Zu den besten Herstellern in Dänemark zählt Copenhagen Kombucha, gegründet 2019. Das Unternehmen bietet eine breite Palette an Kombucha-Sorten an, von leichten und frischen Aperitifs bis hin zu kräftigeren, dunklen Varianten, die gut zu stärkeren Getränken passen.

Ebenso findet sich kohlensäurehaltiger Tee, ein fermentiertes Getränk, das mit verschiedenen Gewürzen und Kräutern verfeinert wird. Die prickelnden Tees sind wirklich gute Alternativen zu Champagner, Cava und anderen Schaumweinsorten, und die besten Hersteller sind durchaus in der Lage, ein komplexes prickelndes Getränk herzustellen,

Hier in Dänemark ist Copenhagen Sparkling Tea seit Jahren ein Vorreiter in diesem Segment (nicht nur bei alkoholfreien Varianten). Besonders hervorheben möchte ich Acala aus Litauen, die exzellenten Bio-Sprudeltee herstellen.

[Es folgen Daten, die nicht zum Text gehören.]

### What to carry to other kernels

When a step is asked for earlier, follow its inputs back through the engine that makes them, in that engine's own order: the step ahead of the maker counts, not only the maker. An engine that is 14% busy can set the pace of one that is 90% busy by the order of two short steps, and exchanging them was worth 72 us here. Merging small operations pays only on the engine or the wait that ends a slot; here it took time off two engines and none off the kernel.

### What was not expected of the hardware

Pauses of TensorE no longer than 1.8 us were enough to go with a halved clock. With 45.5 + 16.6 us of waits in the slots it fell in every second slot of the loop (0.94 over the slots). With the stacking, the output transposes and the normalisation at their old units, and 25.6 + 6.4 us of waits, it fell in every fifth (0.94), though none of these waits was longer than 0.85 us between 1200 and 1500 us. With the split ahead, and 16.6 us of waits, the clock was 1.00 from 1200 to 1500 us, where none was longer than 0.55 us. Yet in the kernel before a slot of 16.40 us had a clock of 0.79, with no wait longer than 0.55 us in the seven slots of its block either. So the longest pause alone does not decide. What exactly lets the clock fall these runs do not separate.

Abseits der üblichen Kategorien: Das Spannende an der gesamten Bewegung alkoholfreier Getränke ist, dass viele Produkte so neu sind, dass sie sich keiner Kategorie eindeutig zuordnen lassen. Ein gutes Beispiel dafür ist die Copenhagen-Serie Muri, die dank ihrer äußerst komplexen und kreativen Drinks, die auf verschiedenen Fermentationsverfahren basieren und so einzigartige Geschmackserlebnisse schaffen, auch in den besten Restaurants des Landes beliebt geworden ist.

Eine der neuesten Kreationen von Muri ist die Koji Rice Series 2, die auf der japanischen Koji-Fermentation basiert, bei der Reis durch Kontakt mit einer Pilzspore fermentiert wird.